When you meet a super successful person, there’s something about them that you often can’t quite verbalize.
Let’s be clear: super successful people tend to have many overlapping traits, regardless of what industry or field they are in. To be a super successful poet is not the same as being a super successful entrepreneur, and beneath the differing methods each must employ to get to where they want to be exists a core truth about them all, that distinguishes those who actualize their potential from those who don’t.
It’s deeper than their morning routines, business acumen or raw talent. It’s more essential than what they could ever learn from a mentor. The most obvious thing about super successful people is that it is about their personality more than anything else.

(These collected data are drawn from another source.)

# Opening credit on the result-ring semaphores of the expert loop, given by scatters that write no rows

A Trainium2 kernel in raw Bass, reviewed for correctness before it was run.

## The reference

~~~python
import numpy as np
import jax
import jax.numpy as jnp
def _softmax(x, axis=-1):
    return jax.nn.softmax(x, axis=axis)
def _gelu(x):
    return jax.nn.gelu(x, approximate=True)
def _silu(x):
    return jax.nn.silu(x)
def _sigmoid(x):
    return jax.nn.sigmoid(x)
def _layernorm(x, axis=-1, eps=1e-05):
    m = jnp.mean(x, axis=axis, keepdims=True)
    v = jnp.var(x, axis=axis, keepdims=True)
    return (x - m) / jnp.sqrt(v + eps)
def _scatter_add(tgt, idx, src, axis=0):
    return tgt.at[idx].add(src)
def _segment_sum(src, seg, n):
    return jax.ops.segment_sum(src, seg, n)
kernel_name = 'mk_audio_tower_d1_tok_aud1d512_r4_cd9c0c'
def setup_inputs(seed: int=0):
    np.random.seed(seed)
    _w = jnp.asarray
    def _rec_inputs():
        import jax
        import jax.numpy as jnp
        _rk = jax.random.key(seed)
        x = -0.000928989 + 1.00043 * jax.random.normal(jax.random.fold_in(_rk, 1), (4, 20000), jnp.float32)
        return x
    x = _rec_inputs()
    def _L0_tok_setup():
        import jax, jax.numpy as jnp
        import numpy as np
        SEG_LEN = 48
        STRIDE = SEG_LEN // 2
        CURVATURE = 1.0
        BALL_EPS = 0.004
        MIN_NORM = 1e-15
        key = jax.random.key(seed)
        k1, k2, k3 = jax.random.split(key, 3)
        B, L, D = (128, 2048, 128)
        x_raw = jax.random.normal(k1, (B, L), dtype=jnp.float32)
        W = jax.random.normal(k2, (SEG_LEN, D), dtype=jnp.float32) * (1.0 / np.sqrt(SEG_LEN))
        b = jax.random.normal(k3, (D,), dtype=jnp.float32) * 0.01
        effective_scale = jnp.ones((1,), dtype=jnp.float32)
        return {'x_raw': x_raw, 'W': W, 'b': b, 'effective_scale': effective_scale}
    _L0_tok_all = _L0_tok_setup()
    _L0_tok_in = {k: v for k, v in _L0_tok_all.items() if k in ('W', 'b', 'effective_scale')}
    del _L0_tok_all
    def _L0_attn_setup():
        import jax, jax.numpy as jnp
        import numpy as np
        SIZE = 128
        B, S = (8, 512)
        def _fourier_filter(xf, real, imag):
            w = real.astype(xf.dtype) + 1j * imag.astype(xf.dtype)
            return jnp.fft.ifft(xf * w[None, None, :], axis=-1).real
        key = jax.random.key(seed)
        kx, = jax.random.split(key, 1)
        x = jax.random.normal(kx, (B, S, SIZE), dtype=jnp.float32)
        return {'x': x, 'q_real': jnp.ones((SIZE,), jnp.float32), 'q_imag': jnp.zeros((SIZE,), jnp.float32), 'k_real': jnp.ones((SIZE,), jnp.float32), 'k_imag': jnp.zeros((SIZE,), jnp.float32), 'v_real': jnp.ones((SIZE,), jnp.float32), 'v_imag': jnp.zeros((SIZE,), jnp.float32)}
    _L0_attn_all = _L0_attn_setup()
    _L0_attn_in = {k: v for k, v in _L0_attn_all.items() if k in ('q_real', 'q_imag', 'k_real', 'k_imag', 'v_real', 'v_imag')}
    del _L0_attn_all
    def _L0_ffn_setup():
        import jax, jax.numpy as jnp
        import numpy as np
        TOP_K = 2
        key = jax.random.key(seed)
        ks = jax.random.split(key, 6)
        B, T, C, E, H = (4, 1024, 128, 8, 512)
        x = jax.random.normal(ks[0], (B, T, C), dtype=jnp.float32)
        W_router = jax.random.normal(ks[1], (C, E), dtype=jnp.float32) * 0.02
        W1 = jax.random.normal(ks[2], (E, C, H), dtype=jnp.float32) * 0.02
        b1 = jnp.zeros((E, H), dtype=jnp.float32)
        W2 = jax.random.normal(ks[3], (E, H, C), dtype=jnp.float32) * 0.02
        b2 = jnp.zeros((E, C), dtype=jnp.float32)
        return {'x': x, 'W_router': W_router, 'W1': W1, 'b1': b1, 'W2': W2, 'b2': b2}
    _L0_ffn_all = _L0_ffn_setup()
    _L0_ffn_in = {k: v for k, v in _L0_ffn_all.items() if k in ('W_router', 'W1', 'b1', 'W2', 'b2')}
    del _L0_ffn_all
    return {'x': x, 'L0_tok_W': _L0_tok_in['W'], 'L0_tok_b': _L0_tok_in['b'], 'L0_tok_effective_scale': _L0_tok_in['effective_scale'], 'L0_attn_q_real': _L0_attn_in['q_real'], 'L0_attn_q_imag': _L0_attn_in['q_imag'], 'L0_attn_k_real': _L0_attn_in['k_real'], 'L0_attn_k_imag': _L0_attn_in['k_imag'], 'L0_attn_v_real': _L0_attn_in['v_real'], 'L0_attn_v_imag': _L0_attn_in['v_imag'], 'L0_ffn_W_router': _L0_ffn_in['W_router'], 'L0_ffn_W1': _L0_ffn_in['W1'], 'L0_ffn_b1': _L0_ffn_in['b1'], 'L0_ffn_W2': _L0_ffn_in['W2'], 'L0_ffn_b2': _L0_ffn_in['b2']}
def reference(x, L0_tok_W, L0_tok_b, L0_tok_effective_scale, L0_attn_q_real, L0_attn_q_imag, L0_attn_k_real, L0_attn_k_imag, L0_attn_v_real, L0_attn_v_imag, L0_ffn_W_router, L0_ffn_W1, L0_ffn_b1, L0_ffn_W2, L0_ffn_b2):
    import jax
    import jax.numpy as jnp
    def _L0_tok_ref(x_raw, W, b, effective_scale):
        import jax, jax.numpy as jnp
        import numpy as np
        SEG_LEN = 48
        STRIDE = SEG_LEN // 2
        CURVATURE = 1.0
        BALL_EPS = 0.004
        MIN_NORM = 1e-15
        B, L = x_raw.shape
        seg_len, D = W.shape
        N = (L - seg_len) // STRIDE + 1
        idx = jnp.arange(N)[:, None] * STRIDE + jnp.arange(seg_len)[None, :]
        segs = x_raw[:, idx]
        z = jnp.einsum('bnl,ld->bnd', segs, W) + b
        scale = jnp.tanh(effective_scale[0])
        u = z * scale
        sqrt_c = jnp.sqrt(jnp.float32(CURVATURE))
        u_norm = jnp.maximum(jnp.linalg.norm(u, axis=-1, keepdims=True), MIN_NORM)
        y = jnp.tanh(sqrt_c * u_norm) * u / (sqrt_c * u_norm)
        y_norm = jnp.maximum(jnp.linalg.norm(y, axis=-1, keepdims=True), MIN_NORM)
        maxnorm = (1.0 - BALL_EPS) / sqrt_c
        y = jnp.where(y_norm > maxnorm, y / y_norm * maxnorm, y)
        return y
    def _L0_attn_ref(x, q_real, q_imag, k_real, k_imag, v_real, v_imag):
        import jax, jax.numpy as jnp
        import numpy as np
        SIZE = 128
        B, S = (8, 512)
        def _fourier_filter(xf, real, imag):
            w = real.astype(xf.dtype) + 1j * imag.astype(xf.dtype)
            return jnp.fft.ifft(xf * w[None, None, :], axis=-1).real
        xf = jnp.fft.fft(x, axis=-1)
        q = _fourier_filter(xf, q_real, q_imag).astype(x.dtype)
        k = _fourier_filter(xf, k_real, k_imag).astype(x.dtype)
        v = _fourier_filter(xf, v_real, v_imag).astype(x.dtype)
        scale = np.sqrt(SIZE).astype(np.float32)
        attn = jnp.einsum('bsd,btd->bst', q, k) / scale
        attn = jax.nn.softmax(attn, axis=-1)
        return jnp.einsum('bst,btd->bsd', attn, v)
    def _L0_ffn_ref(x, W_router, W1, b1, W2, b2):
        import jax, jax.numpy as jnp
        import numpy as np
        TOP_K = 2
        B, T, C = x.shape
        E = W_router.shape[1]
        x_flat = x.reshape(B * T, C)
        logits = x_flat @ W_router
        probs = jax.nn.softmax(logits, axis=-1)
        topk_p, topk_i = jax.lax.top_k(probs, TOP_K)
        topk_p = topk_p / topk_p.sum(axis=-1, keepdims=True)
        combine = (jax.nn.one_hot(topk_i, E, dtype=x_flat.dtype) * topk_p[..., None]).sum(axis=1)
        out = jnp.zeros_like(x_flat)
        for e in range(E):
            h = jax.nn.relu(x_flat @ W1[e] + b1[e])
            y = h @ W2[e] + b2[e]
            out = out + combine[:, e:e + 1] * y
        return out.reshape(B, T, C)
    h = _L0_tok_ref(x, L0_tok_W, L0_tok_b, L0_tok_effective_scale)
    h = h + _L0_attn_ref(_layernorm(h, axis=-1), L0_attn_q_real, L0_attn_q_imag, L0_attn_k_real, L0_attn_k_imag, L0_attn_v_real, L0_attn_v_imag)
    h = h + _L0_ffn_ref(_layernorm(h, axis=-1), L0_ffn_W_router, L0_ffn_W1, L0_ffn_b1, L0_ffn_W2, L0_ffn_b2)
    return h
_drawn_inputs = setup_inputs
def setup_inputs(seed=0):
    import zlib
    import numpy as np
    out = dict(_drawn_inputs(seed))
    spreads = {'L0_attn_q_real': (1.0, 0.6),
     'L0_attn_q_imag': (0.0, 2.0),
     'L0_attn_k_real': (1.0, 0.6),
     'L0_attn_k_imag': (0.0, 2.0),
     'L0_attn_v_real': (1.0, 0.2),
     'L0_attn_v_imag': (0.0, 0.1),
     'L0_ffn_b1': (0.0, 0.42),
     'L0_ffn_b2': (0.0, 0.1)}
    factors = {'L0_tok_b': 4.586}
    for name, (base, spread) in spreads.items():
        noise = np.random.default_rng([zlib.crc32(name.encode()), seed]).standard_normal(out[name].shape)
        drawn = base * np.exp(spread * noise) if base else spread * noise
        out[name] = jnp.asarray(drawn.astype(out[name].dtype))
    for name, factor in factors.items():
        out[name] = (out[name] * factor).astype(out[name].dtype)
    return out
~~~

When you meet a successful leader, you will notice that they naturally have very high energy. They are busy-bodies, they get things done. They often connect and engage with people well, have more extroversion than not, a unique or distinct style, and carry themselves with confidence. They manage people well because they are influential, inspirational, and driven to accomplish a lot. They don’t have to try to force any of these things, it’s just who they essentially are.
When you meet a successful artist, you will notice that they are in some way unique. They are introspective, intuitive, emotional and at times, insightful. They interpret life below the surface of it all, they are constantly at work putting pieces together in their head, making sense of things, seeing beauty where others do not. They tend to be more introverted than not, and their success depends largely on their willingness to be vulnerable. The more vulnerable they can be in their work, the more deeply it will resonate with others. They don’t have to try to force any of these things, it’s just who they essentially are.
Super successful people capitalize on the natural strengths of their personalities. That’s what sets them apart.
There are many skills you can learn. You can learn marketing, you can learn bookkeeping, you can learn emotional intelligence and leadership. You can alter and enhance different parts of your personality. You will change over time, there’s no doubt about that. But you have to grow in the direction of who you most fundamentally are. Because trying to make someone else’s success formula work is never going to give you the right equation.
It’s not that some people were born with “success personalities” and others were not. You can learn the methods, behaviors and habits that will help you capitalize on what you have. But at the end of the day, it is always going to come back down to your degree of self-awareness. Who are you? What are you good at? What do you care about? What do you have to give?
Truly successful people are intrinsically motivated. This means that their work is fulfilling to them on its own, it is the reward in itself. When you are motivated by power, or money, or anything else that conveys status, you’re never going to feel complete, because you’re always working for someone else to give you something, as opposed to what you can give yourself.
Ironically, the more you lean into that intrinsic fulfillment, the more the world tends to acknowledge and reward you — often beyond your wildest dreams.